Doorgaan naar inhoud

Doorgaan naar inhoudsopgave

Heman

Heman

(He̱man).

1. Een van de vier wijze mannen die weliswaar grote wijsheid bezaten, maar door koning Salomo in wijsheid werden overtroffen. Heman, Kalkol en Darda worden aangeduid als „de zonen van Mahol”, een uitdrukking die volgens sommigen betrekking heeft op een gezelschap van dansers of musici (1Kon 4:31). Volgens 1 Kronieken 2:3-6 was Heman een nakomeling van Juda via Zera. In het opschrift van Psalm 88 wordt hij een „Ezrahiet” genoemd, wat blijkbaar eenvoudig een ander woord is voor „Zerahiet”. — Zie EZRAHIET.
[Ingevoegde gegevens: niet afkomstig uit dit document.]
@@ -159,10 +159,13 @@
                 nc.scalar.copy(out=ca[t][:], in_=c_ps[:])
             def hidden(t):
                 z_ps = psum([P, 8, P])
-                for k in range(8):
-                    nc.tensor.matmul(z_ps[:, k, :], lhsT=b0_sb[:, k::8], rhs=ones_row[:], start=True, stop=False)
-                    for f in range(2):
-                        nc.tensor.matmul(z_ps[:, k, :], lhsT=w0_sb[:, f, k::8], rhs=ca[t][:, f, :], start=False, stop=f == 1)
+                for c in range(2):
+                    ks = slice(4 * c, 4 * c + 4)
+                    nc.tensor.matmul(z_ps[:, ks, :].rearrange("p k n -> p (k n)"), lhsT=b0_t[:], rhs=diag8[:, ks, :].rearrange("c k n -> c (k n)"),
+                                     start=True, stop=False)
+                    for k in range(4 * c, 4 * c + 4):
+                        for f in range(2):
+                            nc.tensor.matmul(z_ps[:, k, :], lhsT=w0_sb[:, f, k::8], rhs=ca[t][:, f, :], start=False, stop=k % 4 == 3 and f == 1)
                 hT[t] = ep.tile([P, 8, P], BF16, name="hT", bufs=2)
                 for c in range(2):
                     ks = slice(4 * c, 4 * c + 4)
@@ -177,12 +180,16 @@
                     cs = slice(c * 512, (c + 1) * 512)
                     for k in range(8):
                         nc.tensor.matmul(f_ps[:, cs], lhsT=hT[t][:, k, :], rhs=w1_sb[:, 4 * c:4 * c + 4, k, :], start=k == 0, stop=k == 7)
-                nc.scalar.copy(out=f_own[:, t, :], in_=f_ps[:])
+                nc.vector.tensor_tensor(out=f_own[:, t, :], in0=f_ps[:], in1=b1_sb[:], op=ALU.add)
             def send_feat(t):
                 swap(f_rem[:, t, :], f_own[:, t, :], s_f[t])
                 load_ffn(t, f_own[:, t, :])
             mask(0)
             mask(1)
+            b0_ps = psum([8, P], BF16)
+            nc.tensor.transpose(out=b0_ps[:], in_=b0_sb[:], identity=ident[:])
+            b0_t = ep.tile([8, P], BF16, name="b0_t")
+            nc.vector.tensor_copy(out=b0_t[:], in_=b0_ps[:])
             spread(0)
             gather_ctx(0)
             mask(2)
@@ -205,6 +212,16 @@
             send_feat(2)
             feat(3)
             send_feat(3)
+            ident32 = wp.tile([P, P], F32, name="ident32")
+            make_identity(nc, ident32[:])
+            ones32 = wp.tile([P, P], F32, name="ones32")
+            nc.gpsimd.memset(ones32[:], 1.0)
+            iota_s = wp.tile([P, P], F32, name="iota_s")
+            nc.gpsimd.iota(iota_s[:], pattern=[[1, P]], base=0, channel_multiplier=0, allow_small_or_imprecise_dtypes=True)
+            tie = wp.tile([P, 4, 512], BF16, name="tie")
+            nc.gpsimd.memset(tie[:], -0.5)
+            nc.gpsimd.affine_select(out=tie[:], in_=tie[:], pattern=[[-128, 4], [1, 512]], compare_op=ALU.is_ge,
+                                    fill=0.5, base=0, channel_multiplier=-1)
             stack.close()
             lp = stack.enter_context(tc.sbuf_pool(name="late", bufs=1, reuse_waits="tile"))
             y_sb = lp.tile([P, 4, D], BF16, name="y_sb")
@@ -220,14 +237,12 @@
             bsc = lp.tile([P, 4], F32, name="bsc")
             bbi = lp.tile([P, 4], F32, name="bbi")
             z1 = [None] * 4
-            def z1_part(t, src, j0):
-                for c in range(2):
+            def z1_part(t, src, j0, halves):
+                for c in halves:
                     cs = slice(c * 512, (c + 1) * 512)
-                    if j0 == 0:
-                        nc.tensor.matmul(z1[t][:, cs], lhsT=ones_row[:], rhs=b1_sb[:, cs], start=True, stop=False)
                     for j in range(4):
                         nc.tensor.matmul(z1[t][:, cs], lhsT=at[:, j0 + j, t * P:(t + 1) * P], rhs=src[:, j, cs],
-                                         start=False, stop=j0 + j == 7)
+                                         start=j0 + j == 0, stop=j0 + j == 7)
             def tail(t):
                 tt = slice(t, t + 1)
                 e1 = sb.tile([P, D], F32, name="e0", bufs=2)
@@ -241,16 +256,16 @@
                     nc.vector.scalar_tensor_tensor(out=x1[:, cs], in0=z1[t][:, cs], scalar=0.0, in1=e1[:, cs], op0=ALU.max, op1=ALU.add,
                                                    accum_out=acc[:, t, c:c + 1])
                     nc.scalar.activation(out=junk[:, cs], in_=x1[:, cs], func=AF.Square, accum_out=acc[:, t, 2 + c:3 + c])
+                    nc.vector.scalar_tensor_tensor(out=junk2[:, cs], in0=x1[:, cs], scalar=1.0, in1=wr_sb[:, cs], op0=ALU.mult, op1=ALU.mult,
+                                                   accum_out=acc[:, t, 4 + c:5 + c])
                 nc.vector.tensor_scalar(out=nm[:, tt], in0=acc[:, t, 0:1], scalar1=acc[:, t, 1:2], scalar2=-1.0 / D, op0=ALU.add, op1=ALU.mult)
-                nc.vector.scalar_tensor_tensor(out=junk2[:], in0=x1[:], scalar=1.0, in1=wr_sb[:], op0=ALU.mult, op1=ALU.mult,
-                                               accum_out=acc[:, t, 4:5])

2. Zoon van Joël en kleinzoon van de profeet Samuël uit de familie der Kehathieten; een Levitische zanger en cimbalist tijdens de regering van David en van Salomo (1Kr 6:33; 15:17-19; 2Kr 5:11, 12). De vader van veertien zonen en drie dochters; hij leidde zijn gezin bij de zang in het huis van Jehovah. Hijzelf stond echter net als Asaf en Jeduthun onder de directe leiding van de koning. — 1Kr 25:1, 4-6.